Depuis très longtemps, nous savons que la logique marchande confine nécessairement la culture québécoise à la marginalité, même sur notre territoire. On se demande bien pourquoi on voudrait s'accrocher aux modèles économiques qui reposent sur cette logique de l'ère pré-numérique, quand il y a de bonnes raisons de croire qu'avec de l'imagination et du travail il serait possible tout à la fois de mieux financer la culture ET de ne pas retirer au public les moyens d'y accéder librement via Internet, ne serait-ce que pour un usage non-commercial.

Comme tous les informaticiens compétents vous le diront: il n'y a pas de meilleur moyen de saturer le réseau Internet de culture québécoise que de laisser les gens qui l'aiment la partager sans restriction.

N'est-il pas temps de débattre sérieusement de l'opportunité de légaliser le partage ?

Quoiqu'il en soit, en attendant la grande réforme du droit d'auteur dont nous avons besoin, plusieurs choses peuvent être faites immédiatement par le public et les auteurs pour nous sortir de la zone contrôlée par les DRM :

- Préférer les libertés protégées par les licences libres (Creative Commons) pour les oeuvres
- Préférer les libertés protégées par les formats libres pour la publication numérique
- Préférer les libertés protégées par les logiciels libres pour vos appareils numériques

Nous invitons également le public à consulter le «Dossier DRM» que nous avons monté dans notre wiki.

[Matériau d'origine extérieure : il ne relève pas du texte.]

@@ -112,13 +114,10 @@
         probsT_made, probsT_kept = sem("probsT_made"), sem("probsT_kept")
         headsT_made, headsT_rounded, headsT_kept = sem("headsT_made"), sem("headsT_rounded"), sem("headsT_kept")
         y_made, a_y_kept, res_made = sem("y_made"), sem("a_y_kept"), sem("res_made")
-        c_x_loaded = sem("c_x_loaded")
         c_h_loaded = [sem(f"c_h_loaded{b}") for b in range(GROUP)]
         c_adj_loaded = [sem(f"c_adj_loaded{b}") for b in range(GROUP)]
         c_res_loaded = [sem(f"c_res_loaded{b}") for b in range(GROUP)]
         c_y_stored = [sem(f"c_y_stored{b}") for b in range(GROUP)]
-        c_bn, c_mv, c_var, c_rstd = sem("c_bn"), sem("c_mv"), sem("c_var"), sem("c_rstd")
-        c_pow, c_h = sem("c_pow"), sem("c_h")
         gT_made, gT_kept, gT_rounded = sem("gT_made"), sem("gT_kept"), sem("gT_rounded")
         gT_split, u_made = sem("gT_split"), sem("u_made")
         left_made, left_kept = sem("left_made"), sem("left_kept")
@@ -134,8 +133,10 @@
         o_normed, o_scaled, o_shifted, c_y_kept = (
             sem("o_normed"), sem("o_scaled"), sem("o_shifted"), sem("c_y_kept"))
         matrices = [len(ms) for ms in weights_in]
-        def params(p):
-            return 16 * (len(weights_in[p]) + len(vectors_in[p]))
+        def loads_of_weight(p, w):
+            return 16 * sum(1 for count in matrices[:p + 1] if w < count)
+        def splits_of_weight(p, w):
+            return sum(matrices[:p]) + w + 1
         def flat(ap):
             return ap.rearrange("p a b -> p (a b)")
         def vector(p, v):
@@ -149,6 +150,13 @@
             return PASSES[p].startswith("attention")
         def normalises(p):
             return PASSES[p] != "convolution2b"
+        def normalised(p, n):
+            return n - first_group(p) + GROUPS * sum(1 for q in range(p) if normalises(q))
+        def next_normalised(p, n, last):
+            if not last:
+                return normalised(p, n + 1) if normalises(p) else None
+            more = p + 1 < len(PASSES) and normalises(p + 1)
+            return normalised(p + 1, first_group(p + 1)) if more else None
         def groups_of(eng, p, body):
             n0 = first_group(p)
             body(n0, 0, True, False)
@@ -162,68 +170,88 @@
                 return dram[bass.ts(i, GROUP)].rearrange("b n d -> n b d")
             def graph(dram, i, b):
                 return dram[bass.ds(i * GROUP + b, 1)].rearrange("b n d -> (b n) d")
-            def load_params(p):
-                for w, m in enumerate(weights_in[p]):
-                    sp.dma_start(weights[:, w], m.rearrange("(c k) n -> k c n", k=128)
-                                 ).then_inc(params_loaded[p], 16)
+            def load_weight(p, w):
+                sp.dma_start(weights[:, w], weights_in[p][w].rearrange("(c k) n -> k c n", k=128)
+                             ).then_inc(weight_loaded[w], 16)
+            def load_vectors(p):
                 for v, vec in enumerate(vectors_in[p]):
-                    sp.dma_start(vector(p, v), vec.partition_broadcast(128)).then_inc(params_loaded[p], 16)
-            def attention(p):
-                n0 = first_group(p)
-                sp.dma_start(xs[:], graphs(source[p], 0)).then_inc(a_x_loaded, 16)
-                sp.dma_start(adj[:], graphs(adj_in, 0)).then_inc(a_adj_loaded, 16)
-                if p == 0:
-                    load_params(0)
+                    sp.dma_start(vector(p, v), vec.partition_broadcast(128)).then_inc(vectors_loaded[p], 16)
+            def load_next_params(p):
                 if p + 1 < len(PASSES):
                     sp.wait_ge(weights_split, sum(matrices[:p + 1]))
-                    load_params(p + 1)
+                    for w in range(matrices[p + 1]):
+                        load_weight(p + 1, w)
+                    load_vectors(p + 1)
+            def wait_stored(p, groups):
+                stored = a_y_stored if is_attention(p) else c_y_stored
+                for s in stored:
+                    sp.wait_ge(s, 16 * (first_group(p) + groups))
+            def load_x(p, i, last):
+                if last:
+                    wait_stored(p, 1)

Le CA de FACIL: Fabián Rodríguez, président; Antoine Beaupré, vice-président; Éric Beaurivage, secrétaire; Martin Chénier, trésorier; Luis Molinié, Diane Mercier, Omar Bickell, Claude Coulombe, Mathieu Gauthier-Pilote, Frédéric Côté et Immanuel Guilea, administrateurs.


Ce texte du CA de FACIL est paru dans Le Devoir du mardi 6 mai 2014.